Un manufatto a semplice uso commerciale scambiato, secondo il Comune di Pescara, per edificio dal grande valore storico culturale. C’è qualcosa che non torna nella diatriba tra palazzo di città e Ministero della Cultura che su quella struttura ha posto un vincolo culturale.
“particolarmente significativa in quanto ben rappresenta lo spirito imprendiytoriale della città di Pescara e lo spirito di rinascita dell’Italia post-bellica. Un tassello della storia di quel periodo che ancora oggi prosegue e per l’indubbia qualità intrinseca in termini testimoniali, l’edificio è sicuramente meritevole di tutela”

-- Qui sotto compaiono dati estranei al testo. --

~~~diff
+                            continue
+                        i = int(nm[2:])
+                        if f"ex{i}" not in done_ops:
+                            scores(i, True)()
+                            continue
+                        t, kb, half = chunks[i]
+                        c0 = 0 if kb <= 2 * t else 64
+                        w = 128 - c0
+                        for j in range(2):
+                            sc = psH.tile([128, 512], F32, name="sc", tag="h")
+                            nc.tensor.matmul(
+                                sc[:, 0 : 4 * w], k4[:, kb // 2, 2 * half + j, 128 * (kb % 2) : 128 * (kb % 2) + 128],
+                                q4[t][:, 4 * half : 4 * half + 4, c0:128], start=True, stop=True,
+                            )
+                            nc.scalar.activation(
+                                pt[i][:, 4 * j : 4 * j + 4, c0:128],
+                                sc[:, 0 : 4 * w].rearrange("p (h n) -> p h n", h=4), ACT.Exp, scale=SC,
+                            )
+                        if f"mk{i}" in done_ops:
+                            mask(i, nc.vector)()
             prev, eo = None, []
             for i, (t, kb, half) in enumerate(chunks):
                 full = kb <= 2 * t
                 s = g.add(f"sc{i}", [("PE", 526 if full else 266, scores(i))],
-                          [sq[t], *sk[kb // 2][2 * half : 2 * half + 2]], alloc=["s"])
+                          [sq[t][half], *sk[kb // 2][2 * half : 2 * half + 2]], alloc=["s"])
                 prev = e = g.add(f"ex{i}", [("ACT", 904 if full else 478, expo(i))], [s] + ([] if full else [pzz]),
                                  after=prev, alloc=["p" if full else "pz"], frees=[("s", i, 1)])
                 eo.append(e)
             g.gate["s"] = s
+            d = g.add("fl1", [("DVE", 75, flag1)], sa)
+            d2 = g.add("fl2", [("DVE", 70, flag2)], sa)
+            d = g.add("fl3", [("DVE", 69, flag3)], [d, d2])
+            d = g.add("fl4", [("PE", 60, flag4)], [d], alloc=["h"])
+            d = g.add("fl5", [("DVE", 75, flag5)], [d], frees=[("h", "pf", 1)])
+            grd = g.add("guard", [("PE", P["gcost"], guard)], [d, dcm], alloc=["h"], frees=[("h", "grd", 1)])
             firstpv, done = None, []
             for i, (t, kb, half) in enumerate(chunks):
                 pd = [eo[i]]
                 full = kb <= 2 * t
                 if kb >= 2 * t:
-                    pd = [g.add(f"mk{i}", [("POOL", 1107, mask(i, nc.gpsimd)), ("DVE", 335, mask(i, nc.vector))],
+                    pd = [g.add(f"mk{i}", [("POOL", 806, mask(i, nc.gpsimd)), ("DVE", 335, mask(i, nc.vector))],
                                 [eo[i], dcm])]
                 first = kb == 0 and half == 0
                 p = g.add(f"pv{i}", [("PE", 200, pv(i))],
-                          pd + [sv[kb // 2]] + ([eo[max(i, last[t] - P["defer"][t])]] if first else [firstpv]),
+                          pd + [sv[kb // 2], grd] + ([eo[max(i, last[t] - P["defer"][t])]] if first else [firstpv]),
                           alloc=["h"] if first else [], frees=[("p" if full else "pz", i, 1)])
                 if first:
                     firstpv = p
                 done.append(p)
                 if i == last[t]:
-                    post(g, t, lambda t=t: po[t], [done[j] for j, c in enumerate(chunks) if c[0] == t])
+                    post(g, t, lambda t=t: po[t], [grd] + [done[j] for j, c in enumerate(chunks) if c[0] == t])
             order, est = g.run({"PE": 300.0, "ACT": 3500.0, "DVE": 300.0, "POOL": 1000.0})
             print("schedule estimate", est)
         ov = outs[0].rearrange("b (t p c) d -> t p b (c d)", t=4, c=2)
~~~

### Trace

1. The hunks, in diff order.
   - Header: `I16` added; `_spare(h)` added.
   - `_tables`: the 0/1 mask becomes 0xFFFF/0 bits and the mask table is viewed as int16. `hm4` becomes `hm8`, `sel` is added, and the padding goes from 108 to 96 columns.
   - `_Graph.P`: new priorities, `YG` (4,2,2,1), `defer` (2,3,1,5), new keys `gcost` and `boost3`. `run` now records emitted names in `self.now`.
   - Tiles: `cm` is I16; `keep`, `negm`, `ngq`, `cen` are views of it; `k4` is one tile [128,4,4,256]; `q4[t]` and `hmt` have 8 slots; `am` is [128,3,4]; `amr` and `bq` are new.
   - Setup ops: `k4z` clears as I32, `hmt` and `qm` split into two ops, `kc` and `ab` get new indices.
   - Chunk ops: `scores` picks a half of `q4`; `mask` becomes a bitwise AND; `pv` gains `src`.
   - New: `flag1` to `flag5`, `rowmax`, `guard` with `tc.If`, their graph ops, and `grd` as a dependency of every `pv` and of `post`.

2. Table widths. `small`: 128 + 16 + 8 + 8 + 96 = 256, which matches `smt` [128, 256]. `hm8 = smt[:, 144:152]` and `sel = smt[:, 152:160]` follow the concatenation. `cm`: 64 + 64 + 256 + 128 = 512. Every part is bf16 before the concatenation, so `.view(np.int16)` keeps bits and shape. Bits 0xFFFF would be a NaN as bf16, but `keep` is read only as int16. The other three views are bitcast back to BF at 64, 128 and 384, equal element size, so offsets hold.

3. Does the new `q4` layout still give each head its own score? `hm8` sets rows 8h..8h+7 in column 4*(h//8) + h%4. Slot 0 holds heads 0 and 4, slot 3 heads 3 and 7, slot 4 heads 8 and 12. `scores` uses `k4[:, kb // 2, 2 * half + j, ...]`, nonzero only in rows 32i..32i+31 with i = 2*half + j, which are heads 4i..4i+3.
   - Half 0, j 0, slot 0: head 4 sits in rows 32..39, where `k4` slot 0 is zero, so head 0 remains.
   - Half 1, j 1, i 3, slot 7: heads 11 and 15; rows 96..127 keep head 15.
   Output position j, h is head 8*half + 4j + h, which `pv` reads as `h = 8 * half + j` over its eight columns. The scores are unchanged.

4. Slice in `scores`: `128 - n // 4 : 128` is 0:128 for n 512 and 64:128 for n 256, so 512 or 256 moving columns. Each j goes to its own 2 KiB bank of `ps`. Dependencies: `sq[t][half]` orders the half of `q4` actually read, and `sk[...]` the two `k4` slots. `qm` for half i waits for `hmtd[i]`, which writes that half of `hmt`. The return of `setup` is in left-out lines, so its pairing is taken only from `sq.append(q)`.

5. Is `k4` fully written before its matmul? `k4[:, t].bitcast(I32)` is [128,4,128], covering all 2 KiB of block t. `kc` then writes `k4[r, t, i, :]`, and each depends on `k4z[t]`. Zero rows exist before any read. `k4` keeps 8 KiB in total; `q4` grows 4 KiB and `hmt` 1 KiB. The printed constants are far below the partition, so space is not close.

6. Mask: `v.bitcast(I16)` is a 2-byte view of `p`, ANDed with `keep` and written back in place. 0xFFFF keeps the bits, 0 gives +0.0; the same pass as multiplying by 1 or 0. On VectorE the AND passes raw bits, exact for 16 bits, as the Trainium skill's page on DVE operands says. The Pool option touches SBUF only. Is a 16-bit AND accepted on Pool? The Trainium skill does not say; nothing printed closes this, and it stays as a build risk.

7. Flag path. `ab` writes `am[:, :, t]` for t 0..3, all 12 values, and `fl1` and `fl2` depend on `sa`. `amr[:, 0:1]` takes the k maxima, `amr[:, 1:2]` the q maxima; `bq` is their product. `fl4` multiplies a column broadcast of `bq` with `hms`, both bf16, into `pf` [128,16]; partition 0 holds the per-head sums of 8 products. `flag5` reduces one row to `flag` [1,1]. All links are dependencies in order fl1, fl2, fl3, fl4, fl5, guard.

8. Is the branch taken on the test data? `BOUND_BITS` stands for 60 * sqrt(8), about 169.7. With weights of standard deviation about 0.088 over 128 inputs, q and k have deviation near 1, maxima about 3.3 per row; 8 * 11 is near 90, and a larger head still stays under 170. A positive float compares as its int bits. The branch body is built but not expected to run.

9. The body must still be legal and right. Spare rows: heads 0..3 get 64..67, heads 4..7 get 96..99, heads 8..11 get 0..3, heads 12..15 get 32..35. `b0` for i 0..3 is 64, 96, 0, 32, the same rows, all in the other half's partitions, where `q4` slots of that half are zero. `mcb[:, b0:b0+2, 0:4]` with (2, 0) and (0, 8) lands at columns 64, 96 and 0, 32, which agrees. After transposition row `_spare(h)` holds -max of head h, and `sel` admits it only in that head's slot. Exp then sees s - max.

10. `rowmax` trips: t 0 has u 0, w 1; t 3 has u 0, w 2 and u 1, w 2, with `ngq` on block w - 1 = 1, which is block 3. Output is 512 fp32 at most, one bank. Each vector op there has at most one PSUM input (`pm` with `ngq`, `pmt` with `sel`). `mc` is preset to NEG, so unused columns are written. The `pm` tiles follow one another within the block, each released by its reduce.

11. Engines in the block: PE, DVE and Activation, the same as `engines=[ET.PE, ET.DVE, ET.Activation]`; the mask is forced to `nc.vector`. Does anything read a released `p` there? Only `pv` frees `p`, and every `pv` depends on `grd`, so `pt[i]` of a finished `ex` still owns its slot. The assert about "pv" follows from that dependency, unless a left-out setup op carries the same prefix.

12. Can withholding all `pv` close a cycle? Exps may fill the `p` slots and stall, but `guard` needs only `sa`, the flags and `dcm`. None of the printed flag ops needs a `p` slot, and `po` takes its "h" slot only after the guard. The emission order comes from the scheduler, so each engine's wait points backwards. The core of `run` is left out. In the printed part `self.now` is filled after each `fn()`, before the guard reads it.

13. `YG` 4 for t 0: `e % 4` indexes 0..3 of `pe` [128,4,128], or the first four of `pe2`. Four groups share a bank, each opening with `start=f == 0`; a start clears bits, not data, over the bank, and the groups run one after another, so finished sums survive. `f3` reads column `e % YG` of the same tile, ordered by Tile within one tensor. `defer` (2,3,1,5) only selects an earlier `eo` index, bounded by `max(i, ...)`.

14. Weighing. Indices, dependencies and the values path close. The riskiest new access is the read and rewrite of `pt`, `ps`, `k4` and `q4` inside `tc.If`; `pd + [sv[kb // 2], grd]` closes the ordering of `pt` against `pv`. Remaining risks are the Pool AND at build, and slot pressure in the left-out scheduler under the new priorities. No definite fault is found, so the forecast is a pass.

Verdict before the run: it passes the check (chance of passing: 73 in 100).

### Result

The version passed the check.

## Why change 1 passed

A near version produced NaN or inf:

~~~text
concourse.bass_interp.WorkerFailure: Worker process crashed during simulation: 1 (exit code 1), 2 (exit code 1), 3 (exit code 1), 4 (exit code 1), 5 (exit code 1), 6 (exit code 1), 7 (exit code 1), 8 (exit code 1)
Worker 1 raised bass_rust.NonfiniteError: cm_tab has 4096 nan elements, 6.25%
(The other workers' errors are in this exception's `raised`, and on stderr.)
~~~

A leggere le testuali parole contenute nel dispositivo di vincolo del Ministero, l’avvocato incaricato dal Comune di Pescara, Pierluigi Vasile che ha curato il ricorso presentato al Tar, udienza il prossimo 6 giugno e sentenza prevista nel giro di un mese. Quel manufatto, ottenuto in concessione fine anni ’80 dalle Ferrovie, va abbattuto per dare seguito al progetto di riqualificazione dell’Area di Risulta, ma il vincolo del Ministero, tra l’altro giunto pochi giorni dopo la sentenza in favore del Comune, riguardo un vecchio contenzioso con la famiglia Carinci che lì ha svolto attività commerciale senza mai pagare il dovuto canone all’Amministrazione Comunale, rallenta l’iter per l’inizio dei lavori:
“Avrebbe avuto, paradossalmente, più diritto al vincolo l’altro manufatto, quello all’angolo tra Piazza della Repubblica e Corso Vittorio Emanuele, ma facciamo davvero fatica a capire come possaessere di interesse culturale, una sorta di cubo di cemento certamente non costruito nell’immediato dopo guerra. Al di là del contenzioso tra la famiglia Carinci e il Comune, sul quale i giudici si sono già espressi a favore del Comune in ben due gradi di giudizio, tant’è che l’attività lì è cessata, abbiamo ritenuto rivolgerci ai giudici amministrativi per fare chiarezza su un provvedimento, quello del Ministero, assolutamente, dal nostro punto di vista, ingiustificato.”